Best Of Bensonhurst: 10 Biggest News Stories Of 2014

Best Of Bensonhurst: 10 Biggest News Stories Of 2014
Source: Instagram/repdesign1946
Source: Instagram/repdesign1946

It’s been a crazy year for our little corner of Southern Brooklyn.

To ring in the new year, we looked at the analytics data for Bensonhurst Bean and rounded up the biggest stories of 2014 – and there were so many great ones to choose from. Predictably, some of our most popular articles were not pretty: prostitutes getting arrested, murder plots being uncovered, and shady politicians winning elections.

But there was also plenty of good news to report in 2014. We welcomed several great new businesses to Ceasar’s Bay and 86th Street, we tasted some of the best cannoli outside of Italy (spoiler: it’s a toss up between Villabate Alba and Cannoli Plus), and let’s not forget that adorable couple who tied the knot on the N train. Also deserving of an honorable mention was the (failed) police effort to capture the “Abe Lincoln graffiti artist,” who, in turn, captured the the hearts of our readers.

Since it was impossibly to choose the most interesting, exciting, and important stories of 2014, we decided to let the data speak for itself.
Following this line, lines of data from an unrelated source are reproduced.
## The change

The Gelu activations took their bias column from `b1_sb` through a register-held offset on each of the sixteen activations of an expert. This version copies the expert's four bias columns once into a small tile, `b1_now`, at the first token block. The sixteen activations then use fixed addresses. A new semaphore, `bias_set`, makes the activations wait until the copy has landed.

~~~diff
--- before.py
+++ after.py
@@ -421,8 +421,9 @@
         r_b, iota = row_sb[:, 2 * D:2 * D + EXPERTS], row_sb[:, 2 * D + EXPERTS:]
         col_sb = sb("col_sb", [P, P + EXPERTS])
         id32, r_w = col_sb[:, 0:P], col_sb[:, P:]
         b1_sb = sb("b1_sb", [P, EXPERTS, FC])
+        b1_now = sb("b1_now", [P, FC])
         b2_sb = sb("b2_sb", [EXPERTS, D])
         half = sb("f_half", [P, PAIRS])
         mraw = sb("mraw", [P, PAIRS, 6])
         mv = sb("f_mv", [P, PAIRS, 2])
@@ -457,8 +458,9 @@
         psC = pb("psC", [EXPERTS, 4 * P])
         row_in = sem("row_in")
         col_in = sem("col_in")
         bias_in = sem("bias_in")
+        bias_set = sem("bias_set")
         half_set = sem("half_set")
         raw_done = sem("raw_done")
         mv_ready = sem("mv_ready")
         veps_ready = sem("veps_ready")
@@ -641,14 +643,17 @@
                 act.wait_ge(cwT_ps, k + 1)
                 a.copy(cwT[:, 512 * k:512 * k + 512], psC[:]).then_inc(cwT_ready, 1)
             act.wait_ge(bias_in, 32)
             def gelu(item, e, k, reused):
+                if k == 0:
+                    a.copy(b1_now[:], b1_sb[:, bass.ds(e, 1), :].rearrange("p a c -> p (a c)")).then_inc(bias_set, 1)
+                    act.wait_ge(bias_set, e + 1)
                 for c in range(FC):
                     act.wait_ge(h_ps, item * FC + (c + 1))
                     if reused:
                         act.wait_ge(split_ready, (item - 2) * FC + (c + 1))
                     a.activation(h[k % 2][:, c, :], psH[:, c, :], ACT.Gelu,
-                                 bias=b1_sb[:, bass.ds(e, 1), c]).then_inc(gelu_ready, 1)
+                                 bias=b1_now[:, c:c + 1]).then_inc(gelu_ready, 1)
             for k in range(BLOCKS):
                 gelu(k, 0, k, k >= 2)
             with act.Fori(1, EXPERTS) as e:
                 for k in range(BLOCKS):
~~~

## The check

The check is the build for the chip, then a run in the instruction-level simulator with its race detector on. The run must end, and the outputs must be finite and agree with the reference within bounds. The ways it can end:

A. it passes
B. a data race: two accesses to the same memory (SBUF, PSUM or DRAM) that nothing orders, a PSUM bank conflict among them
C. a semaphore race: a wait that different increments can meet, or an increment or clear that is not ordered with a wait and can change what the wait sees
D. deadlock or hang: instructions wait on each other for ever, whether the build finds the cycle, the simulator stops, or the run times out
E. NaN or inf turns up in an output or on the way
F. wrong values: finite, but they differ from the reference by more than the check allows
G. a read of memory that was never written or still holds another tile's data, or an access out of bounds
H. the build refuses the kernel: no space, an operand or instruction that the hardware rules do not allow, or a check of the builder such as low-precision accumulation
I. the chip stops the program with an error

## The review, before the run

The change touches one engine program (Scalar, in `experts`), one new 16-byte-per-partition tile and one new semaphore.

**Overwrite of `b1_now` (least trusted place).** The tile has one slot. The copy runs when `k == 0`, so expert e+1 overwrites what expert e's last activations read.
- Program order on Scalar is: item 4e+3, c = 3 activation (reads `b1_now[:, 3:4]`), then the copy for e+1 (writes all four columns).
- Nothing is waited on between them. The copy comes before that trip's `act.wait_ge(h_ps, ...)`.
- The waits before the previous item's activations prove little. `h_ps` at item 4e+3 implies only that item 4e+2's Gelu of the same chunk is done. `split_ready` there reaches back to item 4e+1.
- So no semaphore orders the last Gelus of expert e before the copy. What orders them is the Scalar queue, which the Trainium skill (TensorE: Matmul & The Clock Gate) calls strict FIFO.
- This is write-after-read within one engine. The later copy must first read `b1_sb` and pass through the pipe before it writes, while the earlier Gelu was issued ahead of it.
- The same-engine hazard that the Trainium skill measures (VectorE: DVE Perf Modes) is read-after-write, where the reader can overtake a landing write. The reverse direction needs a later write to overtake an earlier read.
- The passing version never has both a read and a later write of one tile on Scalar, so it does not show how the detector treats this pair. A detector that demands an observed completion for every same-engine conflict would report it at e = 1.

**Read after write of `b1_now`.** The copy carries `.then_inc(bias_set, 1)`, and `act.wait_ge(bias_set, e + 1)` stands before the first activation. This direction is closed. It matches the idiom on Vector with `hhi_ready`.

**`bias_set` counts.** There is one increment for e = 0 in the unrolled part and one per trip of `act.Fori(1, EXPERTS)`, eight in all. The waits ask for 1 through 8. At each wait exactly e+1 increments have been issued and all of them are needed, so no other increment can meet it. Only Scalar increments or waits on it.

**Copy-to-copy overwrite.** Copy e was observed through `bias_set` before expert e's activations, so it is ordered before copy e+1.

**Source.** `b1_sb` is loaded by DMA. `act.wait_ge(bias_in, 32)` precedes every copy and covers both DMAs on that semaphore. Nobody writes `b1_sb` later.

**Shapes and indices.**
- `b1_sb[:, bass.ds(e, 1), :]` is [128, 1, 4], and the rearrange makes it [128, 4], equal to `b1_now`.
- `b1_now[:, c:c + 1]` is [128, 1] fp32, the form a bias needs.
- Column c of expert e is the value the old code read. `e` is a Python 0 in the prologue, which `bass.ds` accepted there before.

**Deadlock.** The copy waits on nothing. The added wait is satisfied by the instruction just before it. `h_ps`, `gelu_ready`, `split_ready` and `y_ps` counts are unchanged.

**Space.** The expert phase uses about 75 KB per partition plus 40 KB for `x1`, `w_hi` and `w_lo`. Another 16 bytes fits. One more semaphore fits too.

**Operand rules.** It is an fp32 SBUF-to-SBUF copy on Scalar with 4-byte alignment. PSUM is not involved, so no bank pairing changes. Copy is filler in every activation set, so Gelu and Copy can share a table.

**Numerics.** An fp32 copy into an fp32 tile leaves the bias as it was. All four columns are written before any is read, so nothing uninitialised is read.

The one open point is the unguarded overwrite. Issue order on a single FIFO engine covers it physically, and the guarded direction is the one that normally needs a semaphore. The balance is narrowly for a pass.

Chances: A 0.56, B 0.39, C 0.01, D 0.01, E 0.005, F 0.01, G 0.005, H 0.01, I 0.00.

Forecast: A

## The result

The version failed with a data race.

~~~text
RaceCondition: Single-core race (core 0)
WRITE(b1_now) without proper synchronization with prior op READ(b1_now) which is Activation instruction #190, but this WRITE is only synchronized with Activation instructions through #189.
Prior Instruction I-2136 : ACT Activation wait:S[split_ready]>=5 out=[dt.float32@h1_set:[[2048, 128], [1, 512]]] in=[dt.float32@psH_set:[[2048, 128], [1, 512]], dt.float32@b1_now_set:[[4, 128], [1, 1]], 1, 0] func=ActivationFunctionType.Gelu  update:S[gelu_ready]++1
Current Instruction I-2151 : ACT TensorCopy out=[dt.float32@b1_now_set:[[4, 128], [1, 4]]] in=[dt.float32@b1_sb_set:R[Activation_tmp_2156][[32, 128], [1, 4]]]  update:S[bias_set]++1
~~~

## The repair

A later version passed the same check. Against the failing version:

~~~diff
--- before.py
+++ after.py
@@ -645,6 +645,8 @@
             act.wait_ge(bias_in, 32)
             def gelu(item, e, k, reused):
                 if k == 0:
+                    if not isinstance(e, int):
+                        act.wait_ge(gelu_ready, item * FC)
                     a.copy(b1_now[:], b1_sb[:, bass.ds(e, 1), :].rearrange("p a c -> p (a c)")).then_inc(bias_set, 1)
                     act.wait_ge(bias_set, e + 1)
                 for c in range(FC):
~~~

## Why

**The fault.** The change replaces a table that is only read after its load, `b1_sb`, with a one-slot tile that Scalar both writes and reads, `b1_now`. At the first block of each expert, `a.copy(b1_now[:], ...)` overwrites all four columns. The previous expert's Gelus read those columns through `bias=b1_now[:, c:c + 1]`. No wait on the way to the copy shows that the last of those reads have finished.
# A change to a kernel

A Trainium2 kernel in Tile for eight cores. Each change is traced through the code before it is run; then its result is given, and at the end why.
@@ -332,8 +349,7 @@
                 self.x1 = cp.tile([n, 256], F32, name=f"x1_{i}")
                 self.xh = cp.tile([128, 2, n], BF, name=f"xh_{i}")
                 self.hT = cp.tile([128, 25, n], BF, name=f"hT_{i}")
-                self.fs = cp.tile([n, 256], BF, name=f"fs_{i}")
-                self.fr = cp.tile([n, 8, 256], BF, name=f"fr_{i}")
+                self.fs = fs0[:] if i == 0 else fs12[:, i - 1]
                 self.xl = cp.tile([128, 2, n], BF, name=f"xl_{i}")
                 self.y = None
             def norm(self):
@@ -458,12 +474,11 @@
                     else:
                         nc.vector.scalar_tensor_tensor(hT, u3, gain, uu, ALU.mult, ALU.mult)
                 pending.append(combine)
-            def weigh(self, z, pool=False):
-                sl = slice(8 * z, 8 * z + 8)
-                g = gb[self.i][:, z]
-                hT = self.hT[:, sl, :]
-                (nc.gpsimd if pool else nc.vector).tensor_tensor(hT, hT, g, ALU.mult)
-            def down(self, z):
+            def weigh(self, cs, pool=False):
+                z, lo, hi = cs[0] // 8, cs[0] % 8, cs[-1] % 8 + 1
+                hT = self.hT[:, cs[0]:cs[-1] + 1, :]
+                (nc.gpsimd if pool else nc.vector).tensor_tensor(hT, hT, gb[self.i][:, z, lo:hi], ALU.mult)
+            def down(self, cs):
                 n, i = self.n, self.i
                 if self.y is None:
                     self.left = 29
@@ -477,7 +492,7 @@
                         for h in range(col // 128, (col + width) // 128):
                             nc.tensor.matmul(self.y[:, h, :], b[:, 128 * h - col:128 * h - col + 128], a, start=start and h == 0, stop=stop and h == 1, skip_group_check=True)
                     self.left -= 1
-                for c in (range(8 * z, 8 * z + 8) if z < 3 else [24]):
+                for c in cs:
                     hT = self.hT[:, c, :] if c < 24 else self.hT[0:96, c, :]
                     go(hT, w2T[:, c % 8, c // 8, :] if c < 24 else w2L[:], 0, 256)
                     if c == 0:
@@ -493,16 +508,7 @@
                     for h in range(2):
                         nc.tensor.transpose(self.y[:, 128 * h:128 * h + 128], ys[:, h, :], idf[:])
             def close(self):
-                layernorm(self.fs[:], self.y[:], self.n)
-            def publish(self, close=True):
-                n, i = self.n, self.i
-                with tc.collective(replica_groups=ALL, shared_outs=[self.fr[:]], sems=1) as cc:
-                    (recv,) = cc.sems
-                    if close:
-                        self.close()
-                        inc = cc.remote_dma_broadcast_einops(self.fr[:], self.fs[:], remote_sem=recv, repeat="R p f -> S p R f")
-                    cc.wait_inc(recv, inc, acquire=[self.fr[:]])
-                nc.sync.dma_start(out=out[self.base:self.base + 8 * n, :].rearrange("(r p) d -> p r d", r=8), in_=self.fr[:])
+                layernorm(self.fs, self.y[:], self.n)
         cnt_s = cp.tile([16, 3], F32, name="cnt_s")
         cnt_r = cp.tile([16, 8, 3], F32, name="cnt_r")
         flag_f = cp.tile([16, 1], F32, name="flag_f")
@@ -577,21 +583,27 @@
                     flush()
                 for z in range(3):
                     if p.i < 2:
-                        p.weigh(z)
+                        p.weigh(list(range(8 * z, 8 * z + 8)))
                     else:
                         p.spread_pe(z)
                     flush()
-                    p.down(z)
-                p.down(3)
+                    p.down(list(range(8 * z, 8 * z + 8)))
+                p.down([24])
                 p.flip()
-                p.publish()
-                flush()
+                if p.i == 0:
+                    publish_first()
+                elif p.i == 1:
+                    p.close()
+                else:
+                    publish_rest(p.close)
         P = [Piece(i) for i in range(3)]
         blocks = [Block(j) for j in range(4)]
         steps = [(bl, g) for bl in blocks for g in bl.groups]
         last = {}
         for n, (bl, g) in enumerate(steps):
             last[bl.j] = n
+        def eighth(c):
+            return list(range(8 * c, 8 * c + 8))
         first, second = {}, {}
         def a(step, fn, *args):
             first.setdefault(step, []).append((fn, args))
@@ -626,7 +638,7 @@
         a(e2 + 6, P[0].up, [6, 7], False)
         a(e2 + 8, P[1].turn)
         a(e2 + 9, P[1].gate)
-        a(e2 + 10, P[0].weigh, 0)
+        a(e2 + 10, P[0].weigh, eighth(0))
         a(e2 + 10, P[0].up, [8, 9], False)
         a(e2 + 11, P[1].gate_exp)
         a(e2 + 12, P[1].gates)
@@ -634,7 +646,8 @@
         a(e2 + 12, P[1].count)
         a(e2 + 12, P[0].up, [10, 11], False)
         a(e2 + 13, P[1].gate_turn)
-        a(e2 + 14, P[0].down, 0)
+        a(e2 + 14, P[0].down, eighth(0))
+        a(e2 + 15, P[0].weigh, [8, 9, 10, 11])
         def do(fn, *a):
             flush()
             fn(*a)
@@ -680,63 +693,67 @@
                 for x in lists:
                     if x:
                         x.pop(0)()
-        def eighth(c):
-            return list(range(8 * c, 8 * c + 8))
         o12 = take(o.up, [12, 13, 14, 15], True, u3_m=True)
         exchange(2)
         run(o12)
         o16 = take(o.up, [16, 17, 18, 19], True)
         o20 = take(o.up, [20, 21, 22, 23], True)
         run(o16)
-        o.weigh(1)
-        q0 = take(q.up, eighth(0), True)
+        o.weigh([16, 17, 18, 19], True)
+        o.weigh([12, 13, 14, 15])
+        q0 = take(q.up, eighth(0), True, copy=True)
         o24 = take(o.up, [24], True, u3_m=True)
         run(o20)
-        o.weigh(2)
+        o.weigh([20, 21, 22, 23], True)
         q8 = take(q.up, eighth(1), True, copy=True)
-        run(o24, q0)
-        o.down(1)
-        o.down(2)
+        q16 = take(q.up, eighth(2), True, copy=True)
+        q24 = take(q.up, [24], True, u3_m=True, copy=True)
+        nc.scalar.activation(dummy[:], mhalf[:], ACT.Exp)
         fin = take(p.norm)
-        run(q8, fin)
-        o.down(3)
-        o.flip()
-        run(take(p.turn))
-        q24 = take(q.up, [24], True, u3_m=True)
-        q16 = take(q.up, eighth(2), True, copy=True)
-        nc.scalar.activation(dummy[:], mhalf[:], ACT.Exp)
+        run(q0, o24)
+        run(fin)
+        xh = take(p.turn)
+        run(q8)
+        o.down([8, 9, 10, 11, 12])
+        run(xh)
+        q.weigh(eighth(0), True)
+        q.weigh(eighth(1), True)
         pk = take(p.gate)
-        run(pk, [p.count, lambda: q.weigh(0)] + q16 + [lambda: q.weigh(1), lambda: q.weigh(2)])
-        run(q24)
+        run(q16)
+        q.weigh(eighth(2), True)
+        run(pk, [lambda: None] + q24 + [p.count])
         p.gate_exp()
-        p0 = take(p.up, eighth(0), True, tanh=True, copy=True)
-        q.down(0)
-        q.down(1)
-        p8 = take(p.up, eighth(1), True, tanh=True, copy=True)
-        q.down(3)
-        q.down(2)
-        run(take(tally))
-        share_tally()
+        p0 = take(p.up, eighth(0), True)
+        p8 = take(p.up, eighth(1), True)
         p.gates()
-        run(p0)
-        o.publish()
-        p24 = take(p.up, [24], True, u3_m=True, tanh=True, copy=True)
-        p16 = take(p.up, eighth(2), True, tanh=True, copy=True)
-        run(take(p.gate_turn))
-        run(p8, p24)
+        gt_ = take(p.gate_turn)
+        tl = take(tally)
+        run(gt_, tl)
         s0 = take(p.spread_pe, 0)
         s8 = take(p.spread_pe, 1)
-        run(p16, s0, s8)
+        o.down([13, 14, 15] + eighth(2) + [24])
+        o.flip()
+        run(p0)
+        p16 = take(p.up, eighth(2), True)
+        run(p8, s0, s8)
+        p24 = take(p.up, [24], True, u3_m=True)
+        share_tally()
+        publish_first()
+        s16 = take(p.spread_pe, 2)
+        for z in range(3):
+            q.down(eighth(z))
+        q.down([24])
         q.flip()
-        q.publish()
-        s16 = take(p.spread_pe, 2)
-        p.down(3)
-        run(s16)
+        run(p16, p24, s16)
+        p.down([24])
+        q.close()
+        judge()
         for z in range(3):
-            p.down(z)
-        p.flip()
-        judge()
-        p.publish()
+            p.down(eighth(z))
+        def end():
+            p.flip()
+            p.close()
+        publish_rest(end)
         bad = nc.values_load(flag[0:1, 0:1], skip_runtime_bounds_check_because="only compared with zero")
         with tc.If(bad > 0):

These are the news stories that raked in the most page-views in 2014:

1. Twelve women were arrested, nine massage parlors shut down in prostitution bust.

2. A woman was found dead in a parked car in front of Villabate Alba.

3. An 86th Street Foot Locker employee was caught filming women in the bathroom.

4. A BJ’s Wholesale Club came to Ceasar’s Bay waterfront.

5. A convict offered an undercover cop $10,000 to kill the Gravesend bodega owner who testified against him.

6. Pole-wielding lunatic walked into Starbucks on 86th Street and smashed stranger’s laptop to bits.

7. A crook was caught on camera swiping packages before the holidays.

8. Chinese investors are planning a mall, hotel, and more at a development site on the Sunset Park-Dyker Heights border.

9. A Planet Fitness came to 86th Street.

10. Officer Wenjian Liu, a Gravesend native, had been married just three months before he was killed.